La refondation nationale nous oblige à interroger la manière dont se construit notre opinion publique et à mesurer l’impact de la pensée occidentale sur notre quotidien. Nos institutions se sont appauvries en innovations endogènes, en reproduisant des schémas hérités des puissances impérialistes.

L’inefficacité de notre administration publique trouve en partie son origine dans le manque de volonté de rompre avec des modèles exogènes, au profit des valeurs morales, culturelles et organisationnelles qui nous sont propres et qui pourraient fonder une véritable réorganisation des pouvoirs publics.

La réhabilitation des modèles endogènes de gouvernance notamment ceux issus de la chefferie traditionnelle constitue une étape importante, car ces structures ont montré à suffisance leur capacité à assurer la cohésion communautaire, la résolution locale des conflits et, potentiellement, la lutte contre l’insécurité. Il est temps que nos intellectuels se libèrent du mimétisme occidental dans leurs réflexes professionnels et académiques.

Nos États africains sont encore prisonniers d’une redondance d’idées portée par un « intellectualisme perroquet ». Cette colonisation intellectuelle des élites rend les populations vulnérables à un néocolonialisme idéologique, influençant les normes, les modèles de développement et les choix politiques.

Ainsi, une partie de nos cadres et universitaires est toujours critique à l’égard des références locales, car leur formation académique ou professionnelle les a ancrés dans des paradigmes occidentaux présentés comme universels. Ils ne conçoivent le progrès qu’à travers le prisme du modèle occidental, devenant les gardiens d’un système de pensée qui s’inscrit souvent en contradiction avec nos réalités culturelles et nos intérêts collectifs.
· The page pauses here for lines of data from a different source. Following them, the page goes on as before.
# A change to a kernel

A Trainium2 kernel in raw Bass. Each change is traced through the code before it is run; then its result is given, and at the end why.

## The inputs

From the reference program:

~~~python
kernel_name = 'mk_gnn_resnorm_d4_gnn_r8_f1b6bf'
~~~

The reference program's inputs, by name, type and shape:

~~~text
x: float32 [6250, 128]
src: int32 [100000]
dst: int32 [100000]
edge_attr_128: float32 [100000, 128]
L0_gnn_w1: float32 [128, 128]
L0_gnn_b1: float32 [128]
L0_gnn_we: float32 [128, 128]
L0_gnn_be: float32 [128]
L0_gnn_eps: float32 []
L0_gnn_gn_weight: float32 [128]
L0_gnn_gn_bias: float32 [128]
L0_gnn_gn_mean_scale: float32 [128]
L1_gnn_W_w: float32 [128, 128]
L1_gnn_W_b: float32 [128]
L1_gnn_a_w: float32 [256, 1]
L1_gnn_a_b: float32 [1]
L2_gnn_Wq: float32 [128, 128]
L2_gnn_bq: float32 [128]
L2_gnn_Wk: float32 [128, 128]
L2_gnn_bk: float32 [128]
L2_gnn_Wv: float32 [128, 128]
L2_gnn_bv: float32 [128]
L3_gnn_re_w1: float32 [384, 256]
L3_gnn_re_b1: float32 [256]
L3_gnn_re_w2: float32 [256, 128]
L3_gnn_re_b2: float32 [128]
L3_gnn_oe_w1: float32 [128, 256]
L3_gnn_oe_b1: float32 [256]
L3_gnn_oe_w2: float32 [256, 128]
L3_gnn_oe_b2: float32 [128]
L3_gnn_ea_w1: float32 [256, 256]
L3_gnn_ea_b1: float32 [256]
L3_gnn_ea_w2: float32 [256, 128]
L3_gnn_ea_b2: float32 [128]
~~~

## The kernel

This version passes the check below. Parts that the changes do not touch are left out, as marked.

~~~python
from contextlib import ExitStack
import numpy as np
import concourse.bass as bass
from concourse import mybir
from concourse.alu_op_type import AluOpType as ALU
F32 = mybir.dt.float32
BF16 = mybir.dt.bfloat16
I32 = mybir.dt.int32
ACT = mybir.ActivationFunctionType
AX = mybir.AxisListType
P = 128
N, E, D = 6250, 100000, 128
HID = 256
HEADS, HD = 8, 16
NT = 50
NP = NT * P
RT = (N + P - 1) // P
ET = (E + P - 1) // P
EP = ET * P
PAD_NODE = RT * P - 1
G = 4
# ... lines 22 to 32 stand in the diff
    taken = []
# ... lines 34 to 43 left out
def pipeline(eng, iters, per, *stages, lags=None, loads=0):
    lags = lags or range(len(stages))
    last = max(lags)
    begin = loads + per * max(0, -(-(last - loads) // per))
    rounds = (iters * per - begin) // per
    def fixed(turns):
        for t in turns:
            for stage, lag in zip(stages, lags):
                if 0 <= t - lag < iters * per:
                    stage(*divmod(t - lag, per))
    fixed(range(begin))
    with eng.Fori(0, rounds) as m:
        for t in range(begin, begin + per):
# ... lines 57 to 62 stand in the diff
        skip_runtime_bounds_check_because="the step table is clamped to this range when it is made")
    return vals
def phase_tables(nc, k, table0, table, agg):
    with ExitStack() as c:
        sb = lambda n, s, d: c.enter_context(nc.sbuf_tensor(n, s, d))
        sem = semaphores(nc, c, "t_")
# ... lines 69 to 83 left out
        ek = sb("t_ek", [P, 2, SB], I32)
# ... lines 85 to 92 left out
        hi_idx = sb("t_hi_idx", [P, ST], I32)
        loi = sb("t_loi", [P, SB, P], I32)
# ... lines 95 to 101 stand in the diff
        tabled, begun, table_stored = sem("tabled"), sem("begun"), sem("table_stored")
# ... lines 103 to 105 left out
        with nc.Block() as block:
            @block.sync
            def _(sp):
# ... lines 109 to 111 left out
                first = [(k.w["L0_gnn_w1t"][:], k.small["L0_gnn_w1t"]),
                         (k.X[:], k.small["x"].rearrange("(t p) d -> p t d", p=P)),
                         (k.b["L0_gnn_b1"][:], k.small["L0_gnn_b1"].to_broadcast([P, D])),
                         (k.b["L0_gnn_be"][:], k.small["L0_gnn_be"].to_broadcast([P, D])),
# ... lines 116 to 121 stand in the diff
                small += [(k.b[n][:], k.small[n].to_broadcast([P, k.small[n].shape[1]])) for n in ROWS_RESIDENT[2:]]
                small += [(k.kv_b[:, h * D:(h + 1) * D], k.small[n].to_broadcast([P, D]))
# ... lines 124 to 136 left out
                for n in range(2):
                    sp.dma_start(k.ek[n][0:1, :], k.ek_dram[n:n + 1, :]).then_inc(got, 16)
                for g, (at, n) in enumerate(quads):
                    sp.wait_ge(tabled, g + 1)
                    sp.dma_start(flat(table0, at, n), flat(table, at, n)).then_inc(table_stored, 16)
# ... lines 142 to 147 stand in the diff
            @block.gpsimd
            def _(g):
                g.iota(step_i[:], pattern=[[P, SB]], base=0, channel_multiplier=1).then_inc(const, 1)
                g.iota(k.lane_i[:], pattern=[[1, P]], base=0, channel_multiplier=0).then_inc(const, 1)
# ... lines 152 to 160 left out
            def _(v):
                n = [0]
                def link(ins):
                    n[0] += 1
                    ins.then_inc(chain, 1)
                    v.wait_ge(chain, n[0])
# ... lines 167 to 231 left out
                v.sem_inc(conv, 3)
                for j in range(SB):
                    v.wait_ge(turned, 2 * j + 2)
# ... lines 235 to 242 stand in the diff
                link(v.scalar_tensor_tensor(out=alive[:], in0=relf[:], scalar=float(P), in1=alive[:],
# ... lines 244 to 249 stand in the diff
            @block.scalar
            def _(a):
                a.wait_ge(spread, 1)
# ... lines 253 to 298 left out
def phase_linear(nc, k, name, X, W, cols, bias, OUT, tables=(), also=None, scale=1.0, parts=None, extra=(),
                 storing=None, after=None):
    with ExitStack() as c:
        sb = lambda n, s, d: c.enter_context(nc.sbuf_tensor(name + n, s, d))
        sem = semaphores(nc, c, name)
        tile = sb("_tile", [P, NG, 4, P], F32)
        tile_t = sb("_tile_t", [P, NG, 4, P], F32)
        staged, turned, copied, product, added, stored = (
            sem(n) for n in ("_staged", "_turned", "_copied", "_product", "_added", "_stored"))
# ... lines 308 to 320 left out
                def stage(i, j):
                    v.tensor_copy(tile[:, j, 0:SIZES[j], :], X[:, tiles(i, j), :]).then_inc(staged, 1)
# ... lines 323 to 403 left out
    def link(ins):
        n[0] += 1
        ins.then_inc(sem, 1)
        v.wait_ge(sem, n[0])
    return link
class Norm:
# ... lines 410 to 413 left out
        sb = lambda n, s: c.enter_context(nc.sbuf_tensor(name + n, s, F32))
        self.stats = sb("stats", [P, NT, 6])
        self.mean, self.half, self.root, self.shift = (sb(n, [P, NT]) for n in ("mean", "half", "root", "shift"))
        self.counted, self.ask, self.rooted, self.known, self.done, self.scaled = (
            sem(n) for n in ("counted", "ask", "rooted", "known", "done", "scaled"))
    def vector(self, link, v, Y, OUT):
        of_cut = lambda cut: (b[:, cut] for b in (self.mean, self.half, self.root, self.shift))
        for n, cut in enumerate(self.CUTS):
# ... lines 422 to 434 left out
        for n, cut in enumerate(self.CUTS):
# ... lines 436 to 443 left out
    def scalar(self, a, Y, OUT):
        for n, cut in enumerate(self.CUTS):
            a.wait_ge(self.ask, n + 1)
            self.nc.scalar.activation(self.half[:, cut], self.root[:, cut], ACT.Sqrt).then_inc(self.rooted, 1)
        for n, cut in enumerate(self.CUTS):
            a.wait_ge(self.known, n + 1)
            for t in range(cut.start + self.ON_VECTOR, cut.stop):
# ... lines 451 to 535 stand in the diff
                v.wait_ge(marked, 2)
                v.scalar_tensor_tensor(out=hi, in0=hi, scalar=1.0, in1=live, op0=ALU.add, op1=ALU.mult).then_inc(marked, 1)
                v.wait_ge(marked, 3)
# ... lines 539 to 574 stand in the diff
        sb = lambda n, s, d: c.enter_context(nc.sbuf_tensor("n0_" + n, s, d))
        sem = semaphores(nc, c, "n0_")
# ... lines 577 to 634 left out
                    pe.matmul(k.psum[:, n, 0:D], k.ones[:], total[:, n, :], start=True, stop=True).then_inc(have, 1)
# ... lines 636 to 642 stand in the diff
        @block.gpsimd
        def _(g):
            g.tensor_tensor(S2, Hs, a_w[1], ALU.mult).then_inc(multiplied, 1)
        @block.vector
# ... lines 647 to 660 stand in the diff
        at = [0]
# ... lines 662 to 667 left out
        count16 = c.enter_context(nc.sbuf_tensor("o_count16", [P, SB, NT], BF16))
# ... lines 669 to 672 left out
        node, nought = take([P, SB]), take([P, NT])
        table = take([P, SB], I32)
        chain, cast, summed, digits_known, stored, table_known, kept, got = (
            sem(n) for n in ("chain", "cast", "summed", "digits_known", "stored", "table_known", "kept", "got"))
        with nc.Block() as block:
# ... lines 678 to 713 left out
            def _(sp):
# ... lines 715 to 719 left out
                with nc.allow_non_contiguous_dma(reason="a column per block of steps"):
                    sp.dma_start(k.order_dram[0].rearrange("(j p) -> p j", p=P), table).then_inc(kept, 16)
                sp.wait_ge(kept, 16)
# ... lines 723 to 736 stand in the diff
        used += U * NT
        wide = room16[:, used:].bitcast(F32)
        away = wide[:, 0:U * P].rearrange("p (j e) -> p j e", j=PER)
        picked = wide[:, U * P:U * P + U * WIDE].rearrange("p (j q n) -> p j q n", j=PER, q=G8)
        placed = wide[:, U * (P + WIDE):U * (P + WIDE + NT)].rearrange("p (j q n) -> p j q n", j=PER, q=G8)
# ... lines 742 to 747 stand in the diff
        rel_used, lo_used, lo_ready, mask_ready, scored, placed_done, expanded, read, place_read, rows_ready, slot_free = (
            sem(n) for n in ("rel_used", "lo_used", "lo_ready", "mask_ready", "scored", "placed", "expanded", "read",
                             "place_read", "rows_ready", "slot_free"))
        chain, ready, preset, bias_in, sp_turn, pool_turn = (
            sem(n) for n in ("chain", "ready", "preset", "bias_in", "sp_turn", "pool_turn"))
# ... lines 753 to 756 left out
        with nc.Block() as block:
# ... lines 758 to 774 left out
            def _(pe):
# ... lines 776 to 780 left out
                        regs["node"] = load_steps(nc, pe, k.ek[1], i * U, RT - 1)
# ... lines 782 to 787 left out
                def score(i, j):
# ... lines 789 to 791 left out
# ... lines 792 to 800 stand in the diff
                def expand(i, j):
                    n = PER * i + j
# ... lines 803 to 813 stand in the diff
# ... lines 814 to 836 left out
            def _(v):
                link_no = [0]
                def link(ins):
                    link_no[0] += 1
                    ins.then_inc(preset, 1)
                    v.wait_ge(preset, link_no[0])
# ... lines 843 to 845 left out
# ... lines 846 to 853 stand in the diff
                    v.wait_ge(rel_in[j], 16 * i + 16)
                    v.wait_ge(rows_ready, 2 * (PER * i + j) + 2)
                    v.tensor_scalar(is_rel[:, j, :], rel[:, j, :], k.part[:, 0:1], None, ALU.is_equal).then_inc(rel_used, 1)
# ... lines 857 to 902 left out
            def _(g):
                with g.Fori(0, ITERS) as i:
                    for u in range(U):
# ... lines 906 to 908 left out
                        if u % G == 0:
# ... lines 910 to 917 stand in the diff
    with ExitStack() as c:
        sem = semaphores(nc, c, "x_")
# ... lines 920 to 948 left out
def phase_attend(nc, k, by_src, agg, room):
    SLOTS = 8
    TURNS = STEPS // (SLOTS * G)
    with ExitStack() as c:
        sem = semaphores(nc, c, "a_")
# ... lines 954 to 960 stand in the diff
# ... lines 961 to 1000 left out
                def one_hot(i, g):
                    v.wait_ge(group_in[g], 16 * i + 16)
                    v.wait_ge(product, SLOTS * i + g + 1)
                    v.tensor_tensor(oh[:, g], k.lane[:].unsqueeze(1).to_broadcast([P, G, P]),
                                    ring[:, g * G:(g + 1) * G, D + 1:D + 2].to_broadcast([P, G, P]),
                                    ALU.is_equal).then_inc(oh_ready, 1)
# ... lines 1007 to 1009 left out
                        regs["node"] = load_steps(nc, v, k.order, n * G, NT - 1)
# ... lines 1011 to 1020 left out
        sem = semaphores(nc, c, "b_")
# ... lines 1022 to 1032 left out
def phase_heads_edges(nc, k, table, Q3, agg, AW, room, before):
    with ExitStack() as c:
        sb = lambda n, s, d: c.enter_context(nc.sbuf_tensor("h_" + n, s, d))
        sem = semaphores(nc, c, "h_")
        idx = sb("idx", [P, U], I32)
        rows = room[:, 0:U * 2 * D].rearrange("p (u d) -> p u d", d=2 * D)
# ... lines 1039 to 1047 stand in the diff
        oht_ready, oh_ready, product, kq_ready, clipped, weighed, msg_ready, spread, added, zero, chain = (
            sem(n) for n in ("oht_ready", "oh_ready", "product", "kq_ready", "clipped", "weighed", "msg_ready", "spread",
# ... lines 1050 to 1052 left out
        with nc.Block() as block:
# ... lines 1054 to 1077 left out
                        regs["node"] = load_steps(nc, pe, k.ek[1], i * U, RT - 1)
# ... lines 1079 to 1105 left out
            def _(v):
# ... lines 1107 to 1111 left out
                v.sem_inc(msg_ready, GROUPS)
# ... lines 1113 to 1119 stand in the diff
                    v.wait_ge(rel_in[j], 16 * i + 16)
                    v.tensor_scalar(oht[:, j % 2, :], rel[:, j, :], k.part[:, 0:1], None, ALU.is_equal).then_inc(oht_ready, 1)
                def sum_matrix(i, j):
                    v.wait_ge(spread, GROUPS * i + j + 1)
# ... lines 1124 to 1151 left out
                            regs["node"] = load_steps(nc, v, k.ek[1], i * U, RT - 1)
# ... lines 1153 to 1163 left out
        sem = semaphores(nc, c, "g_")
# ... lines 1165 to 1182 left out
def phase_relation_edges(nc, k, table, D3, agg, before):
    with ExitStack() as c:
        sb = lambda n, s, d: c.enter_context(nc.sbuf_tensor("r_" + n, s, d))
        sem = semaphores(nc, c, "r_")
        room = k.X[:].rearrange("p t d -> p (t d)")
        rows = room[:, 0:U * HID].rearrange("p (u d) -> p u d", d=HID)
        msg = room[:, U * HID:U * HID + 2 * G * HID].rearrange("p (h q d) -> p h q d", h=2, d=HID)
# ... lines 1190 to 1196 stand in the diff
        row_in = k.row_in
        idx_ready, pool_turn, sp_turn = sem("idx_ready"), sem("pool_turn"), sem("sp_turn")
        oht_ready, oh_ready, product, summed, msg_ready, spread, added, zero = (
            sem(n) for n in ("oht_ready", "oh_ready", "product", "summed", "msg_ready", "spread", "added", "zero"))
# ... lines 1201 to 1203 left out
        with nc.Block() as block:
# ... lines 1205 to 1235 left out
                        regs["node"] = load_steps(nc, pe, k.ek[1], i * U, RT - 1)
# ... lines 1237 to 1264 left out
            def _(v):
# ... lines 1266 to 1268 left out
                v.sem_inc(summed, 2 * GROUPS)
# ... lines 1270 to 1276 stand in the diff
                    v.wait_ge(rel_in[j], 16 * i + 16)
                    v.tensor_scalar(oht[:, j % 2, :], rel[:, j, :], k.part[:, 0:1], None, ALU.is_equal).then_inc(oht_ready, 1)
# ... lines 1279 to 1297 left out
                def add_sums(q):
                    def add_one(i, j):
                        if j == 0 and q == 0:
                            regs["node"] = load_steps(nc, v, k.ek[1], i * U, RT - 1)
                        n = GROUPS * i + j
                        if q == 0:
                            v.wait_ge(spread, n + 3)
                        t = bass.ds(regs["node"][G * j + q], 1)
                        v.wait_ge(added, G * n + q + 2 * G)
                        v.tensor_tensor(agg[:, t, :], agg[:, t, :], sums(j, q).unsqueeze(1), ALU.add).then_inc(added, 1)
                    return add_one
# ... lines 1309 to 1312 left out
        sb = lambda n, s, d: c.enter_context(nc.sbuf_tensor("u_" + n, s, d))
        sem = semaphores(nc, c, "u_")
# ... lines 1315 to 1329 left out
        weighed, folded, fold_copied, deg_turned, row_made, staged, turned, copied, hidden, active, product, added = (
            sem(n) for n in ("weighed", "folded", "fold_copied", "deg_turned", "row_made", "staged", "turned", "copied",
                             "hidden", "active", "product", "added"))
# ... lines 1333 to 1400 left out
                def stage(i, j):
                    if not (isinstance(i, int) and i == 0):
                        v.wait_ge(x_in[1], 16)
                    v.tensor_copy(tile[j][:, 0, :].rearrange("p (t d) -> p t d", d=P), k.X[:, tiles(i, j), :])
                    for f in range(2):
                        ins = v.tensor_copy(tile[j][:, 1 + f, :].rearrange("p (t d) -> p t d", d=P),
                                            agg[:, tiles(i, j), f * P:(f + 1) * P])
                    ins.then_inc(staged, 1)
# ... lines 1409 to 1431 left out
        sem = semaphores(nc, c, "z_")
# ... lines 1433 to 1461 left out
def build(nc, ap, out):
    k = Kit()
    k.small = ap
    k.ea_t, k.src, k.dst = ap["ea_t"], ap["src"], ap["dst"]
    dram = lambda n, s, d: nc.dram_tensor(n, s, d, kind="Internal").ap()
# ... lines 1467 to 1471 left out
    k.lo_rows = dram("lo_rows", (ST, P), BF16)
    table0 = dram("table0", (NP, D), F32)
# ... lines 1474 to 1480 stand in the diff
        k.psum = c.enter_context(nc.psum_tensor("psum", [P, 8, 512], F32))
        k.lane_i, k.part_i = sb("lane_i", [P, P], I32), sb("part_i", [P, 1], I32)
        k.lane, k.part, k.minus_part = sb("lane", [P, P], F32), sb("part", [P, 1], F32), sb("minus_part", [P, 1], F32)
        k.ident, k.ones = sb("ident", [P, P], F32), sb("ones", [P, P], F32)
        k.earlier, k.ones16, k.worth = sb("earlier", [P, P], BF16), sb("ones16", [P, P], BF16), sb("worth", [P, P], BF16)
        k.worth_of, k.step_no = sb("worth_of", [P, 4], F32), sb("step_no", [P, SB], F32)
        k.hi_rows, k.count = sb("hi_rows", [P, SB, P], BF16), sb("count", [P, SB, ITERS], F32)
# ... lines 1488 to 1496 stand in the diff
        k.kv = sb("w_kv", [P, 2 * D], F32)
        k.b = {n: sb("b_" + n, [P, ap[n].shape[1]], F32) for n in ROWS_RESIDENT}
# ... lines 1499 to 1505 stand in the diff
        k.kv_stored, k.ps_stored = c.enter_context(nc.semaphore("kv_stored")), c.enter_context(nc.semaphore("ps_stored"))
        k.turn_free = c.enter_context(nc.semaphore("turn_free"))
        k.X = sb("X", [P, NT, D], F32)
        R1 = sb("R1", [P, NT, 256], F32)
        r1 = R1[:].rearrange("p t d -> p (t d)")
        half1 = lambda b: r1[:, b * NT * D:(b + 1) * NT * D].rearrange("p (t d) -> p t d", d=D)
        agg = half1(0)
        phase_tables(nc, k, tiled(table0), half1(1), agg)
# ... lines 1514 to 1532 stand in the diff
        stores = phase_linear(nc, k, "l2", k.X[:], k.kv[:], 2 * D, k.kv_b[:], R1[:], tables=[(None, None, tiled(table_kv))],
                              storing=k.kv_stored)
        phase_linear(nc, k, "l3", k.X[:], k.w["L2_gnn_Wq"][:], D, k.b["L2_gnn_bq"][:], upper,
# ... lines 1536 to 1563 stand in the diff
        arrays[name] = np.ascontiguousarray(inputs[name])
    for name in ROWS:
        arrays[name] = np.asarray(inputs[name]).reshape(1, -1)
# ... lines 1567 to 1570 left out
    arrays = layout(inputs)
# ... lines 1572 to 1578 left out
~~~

Il est urgent de réhabiliter nos institutions dans une dynamique endogène, créative et adaptée à nos sociétés. Nos autorités doivent promouvoir l’innovation fondée sur notre référentiel culturel afin de nourrir une opinion publique autonome et de renforcer la légitimité de nos institutions. Il est temps de sortir du cocon intellectuel imposé et de libérer la pensée africaine pour écrire nous-mêmes les cadres de notre développement.